Stored items from a collection:
**********

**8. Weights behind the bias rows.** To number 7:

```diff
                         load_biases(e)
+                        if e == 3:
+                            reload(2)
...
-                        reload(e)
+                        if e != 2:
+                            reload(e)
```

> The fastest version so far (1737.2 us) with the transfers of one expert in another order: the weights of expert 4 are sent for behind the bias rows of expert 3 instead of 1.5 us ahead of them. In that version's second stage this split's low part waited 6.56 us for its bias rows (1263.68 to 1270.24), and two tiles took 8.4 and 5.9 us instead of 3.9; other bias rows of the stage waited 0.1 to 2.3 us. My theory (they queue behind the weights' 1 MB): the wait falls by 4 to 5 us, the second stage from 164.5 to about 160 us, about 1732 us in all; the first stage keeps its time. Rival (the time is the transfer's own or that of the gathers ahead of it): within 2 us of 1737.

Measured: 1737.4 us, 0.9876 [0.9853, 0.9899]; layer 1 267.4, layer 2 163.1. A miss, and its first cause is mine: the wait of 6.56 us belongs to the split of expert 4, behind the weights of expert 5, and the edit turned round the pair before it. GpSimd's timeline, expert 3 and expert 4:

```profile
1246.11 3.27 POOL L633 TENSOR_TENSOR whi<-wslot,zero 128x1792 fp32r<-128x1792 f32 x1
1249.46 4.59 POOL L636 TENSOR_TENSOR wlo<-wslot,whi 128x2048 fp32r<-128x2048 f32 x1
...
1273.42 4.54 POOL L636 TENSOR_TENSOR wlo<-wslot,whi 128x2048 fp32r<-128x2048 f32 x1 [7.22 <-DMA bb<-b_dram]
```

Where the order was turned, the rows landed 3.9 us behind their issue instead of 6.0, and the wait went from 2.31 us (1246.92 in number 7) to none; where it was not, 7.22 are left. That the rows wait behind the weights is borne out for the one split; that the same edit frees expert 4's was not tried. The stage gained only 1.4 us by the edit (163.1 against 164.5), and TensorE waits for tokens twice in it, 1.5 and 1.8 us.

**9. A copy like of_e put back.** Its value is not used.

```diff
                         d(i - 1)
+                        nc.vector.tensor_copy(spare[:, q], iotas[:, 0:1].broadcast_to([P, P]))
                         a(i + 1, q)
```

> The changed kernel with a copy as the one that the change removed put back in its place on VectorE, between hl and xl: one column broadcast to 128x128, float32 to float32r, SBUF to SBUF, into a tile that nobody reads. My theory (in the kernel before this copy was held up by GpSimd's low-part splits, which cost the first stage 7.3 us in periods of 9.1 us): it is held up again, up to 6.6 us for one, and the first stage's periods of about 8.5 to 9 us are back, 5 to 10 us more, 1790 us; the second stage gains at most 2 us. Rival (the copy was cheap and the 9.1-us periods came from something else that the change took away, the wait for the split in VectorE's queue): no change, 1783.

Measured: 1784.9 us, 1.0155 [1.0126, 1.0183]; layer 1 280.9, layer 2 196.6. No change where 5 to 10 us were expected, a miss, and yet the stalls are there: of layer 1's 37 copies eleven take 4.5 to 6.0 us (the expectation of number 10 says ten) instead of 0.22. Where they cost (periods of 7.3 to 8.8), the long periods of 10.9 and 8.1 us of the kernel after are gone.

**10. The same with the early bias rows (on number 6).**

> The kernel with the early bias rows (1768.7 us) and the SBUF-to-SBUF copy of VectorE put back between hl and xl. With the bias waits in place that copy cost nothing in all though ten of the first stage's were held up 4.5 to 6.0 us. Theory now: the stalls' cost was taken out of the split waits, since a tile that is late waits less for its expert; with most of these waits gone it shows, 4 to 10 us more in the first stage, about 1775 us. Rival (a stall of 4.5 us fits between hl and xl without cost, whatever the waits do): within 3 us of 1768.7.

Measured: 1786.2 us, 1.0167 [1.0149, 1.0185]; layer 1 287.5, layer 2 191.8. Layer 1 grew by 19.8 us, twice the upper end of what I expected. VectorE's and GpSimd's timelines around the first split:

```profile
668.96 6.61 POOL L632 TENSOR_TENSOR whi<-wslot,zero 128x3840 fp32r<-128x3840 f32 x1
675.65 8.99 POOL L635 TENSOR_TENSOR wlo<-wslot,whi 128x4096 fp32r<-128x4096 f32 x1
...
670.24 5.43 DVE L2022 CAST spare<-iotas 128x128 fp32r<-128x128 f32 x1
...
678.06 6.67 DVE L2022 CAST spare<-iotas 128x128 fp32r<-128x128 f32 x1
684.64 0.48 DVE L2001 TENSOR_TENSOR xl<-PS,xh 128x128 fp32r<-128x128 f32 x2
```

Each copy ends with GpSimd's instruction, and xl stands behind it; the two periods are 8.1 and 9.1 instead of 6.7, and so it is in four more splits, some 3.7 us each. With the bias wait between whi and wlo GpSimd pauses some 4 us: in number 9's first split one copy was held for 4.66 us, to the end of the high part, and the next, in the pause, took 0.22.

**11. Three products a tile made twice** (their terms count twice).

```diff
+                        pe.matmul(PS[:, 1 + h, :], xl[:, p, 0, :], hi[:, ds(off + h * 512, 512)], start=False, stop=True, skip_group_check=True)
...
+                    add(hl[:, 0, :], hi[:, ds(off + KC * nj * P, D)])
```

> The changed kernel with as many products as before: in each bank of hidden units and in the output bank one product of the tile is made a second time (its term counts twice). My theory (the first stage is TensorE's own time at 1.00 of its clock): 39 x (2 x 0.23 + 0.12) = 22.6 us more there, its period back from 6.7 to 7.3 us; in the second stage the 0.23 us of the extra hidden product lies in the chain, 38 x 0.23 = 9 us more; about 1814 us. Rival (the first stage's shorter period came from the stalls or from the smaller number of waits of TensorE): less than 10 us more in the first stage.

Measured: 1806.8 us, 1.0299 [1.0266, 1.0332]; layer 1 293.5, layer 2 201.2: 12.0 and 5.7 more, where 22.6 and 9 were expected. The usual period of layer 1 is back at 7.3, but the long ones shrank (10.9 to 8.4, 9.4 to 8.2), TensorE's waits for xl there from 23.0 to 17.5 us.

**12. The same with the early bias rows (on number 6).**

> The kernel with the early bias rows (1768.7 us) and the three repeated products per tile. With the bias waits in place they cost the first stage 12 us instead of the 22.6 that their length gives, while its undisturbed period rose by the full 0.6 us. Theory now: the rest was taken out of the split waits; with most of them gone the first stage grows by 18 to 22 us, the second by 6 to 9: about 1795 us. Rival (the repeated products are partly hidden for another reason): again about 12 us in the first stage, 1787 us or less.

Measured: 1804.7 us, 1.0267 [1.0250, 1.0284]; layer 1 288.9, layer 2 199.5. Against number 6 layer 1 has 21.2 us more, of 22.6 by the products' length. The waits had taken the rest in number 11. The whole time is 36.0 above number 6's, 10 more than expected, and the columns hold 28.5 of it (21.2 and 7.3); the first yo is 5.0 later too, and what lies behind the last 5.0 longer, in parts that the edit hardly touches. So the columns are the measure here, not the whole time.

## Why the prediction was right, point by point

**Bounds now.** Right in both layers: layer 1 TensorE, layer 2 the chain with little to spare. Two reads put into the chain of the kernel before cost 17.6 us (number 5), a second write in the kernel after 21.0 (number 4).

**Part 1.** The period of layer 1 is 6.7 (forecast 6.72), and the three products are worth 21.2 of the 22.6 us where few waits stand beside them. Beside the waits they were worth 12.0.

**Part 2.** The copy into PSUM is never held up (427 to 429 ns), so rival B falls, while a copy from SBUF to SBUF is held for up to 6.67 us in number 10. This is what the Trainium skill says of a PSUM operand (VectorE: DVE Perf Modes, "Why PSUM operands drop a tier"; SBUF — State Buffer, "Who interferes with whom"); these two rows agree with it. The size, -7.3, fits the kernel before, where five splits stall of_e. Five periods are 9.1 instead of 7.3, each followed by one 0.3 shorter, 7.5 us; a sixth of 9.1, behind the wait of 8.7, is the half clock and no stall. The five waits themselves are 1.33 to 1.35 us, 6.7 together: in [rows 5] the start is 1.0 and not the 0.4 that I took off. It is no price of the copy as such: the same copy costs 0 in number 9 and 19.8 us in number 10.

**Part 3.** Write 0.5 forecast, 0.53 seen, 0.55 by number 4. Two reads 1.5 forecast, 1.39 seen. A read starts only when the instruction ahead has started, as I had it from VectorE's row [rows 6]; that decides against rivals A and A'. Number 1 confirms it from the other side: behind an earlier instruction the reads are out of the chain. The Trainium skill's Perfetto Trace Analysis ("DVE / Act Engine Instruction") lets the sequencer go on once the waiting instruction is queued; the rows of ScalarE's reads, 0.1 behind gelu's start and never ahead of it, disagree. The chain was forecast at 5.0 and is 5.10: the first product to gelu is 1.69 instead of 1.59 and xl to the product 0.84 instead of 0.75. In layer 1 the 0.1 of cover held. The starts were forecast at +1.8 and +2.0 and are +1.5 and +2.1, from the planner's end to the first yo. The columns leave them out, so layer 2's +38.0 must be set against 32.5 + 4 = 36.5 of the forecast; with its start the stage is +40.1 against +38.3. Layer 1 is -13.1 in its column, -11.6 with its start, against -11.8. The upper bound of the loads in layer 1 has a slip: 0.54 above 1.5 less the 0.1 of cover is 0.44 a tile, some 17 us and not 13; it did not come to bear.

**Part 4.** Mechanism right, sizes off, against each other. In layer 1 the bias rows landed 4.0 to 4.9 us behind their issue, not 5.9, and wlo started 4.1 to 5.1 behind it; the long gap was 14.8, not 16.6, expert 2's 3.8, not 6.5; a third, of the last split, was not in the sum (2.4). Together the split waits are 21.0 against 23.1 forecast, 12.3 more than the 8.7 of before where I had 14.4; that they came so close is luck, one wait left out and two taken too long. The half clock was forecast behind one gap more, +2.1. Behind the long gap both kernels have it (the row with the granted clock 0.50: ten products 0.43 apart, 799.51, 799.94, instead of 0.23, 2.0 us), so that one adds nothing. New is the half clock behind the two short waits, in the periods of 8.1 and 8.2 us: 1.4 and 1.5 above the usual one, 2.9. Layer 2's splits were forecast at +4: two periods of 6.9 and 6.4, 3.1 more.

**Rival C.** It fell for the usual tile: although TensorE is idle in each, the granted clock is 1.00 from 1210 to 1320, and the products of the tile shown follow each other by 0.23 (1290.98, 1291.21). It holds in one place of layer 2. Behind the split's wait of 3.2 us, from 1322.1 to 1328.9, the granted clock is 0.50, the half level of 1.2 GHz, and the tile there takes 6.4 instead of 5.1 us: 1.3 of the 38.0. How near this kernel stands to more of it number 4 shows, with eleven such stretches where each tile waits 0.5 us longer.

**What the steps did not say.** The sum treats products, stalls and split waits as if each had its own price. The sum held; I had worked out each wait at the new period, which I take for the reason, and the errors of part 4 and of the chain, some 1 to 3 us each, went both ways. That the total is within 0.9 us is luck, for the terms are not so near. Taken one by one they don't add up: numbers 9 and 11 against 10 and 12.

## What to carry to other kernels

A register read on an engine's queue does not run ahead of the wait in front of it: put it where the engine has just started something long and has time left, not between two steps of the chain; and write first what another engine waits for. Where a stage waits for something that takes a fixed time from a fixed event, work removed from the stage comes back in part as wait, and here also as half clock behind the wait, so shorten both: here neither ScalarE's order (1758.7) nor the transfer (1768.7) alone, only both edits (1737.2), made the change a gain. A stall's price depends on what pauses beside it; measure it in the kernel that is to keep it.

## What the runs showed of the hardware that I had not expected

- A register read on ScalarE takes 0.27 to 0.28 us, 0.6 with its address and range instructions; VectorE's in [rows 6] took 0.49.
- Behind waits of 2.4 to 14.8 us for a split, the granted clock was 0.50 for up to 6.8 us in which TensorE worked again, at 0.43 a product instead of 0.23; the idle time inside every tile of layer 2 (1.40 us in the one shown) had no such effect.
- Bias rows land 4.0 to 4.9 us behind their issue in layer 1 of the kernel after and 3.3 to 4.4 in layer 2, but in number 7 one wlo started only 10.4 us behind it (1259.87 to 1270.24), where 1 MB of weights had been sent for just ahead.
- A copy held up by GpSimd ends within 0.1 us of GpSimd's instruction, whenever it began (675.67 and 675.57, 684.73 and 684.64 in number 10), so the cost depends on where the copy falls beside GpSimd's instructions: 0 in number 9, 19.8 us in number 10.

**********

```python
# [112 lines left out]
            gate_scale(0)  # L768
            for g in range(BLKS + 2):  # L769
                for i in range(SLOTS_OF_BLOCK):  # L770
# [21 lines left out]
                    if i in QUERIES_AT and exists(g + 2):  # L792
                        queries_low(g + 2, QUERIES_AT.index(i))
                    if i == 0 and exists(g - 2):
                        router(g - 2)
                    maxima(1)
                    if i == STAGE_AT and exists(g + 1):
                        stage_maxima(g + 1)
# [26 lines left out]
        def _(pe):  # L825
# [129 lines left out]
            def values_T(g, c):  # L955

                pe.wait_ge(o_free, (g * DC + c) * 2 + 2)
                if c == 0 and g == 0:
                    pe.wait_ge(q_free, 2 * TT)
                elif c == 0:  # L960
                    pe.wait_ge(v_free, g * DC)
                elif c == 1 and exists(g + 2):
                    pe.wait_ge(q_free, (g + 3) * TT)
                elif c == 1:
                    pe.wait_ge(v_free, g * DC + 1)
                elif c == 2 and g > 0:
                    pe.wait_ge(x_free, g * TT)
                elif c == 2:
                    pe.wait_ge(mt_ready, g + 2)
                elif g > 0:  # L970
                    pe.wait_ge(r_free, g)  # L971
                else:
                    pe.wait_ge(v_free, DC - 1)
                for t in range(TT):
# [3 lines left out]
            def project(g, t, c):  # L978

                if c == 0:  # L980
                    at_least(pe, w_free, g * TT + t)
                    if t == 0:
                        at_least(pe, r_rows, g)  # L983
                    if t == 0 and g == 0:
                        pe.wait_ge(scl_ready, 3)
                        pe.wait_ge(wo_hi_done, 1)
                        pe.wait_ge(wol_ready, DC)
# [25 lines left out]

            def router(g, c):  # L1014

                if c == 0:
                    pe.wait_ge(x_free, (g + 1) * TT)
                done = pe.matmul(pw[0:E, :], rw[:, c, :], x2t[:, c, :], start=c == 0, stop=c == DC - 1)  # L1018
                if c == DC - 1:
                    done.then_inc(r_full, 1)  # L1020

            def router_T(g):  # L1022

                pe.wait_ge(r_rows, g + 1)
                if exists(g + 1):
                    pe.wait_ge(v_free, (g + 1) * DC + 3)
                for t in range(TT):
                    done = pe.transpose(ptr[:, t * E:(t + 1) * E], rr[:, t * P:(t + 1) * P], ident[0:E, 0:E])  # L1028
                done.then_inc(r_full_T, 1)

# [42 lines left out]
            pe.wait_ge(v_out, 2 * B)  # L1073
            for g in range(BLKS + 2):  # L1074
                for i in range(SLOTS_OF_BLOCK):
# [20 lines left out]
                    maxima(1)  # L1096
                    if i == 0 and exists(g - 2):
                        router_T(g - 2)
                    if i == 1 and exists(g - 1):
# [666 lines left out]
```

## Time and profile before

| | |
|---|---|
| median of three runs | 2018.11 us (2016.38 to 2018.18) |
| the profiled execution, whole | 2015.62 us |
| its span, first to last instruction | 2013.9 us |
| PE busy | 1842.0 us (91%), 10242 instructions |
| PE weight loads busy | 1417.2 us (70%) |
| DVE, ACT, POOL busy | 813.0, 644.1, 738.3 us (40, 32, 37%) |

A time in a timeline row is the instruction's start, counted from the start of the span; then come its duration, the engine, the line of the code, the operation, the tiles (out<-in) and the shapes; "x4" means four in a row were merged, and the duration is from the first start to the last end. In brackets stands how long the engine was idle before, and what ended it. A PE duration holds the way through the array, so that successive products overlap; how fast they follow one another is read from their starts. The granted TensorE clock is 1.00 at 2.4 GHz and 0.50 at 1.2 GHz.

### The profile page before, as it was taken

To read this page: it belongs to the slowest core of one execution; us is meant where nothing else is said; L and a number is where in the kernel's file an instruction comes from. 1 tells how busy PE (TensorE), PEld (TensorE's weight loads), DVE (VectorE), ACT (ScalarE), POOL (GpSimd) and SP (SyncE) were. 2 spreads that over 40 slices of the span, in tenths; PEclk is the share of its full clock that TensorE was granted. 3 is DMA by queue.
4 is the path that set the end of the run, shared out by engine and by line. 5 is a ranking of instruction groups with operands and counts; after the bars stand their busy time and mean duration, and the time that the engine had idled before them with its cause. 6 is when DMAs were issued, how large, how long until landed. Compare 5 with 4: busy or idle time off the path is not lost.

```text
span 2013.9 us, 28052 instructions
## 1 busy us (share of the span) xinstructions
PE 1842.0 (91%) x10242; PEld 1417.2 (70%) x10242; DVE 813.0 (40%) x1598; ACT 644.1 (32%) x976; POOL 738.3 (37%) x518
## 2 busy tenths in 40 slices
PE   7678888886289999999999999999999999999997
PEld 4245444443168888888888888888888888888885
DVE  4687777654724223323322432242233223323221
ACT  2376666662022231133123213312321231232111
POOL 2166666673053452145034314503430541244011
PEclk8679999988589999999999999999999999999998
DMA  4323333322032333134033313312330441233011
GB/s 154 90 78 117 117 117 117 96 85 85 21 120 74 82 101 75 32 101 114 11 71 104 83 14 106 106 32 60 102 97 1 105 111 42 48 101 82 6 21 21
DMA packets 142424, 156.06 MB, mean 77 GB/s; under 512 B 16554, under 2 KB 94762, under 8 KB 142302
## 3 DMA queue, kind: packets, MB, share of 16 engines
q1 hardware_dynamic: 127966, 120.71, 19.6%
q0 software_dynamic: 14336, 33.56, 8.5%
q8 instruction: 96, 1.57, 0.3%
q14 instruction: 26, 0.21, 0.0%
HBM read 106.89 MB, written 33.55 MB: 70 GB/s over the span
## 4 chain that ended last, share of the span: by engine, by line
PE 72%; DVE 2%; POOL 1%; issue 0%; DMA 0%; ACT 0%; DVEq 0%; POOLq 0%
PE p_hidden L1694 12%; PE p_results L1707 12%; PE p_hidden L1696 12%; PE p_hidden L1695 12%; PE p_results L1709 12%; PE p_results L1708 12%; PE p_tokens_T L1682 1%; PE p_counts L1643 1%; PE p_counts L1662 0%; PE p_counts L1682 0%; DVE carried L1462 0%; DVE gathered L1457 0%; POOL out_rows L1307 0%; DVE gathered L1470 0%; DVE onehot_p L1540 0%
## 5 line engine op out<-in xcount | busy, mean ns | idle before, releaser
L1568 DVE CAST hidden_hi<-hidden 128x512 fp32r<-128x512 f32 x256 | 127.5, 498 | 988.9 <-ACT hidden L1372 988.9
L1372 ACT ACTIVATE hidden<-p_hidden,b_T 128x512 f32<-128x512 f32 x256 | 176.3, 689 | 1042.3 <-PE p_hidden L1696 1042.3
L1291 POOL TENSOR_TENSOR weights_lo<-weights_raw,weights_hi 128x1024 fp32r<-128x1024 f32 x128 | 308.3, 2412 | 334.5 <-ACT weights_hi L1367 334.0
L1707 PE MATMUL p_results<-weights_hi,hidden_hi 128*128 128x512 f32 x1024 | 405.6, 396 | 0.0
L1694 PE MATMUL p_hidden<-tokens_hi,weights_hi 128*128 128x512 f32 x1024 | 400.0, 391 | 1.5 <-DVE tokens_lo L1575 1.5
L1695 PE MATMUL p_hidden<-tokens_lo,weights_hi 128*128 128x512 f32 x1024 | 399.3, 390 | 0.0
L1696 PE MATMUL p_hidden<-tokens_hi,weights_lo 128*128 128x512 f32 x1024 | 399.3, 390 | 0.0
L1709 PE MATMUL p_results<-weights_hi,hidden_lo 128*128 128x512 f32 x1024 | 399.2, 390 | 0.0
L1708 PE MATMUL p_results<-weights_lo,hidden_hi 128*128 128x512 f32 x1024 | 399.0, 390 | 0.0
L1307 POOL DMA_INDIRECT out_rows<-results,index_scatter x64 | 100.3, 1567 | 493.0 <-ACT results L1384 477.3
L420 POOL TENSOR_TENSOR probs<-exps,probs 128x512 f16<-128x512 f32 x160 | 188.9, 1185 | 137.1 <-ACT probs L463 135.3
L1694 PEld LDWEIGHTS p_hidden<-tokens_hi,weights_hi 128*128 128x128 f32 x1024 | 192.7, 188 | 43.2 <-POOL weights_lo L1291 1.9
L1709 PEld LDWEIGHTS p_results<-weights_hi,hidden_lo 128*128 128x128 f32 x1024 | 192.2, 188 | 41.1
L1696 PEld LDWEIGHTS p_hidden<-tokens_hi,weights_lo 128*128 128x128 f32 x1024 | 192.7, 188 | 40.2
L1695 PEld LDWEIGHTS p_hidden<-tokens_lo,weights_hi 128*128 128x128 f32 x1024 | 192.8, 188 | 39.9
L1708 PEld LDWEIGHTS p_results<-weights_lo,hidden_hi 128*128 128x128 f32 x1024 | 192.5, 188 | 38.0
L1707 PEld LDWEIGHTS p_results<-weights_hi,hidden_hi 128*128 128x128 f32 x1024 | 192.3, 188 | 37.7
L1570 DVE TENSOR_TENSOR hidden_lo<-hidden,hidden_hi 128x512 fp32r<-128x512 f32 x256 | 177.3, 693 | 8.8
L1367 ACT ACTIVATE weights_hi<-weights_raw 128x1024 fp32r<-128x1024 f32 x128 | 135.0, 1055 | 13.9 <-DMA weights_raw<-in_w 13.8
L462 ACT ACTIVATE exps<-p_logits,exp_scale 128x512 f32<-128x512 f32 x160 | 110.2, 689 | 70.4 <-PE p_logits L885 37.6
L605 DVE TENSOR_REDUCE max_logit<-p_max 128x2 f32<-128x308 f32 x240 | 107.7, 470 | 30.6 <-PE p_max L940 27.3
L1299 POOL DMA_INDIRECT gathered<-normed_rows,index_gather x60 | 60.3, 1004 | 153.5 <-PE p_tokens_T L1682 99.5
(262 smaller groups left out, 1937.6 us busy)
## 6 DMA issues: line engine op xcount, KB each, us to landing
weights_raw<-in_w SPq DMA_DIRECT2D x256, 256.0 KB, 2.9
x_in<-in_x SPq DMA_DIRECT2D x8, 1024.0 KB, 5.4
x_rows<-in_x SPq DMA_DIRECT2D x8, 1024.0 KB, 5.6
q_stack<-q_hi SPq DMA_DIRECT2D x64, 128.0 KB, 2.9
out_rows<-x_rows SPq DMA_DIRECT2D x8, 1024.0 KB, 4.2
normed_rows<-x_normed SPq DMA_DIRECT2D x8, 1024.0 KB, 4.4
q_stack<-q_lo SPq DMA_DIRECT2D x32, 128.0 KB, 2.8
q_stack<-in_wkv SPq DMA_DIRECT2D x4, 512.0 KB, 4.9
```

**********

- [WHAT YOU NEED TO DO]:
Search the records for the string "ACTIVATE" and report each line that has it.

- [RESULT BELOW]:
L1372 ACT ACTIVATE hidden<-p_hidden,b_T 128x512 f32<-128x512 f32 x256 | 176.3, 689 | 1042.3 <-PE p_hidden L1696 1042.3
L1367 ACT ACTIVATE weights_hi<-weights_raw 128x1024 fp32r<-128x1024 f32 x128 | 135.0, 1055 | 13.9 <-DMA weights_raw<-in_w 13.8
L462 ACT ACTIVATE exps<-p_logits,exp_scale 128x512 f32<-128x512 f32 x160 | 110.2, 689 | 70.4 <-PE p_logits L885 37.6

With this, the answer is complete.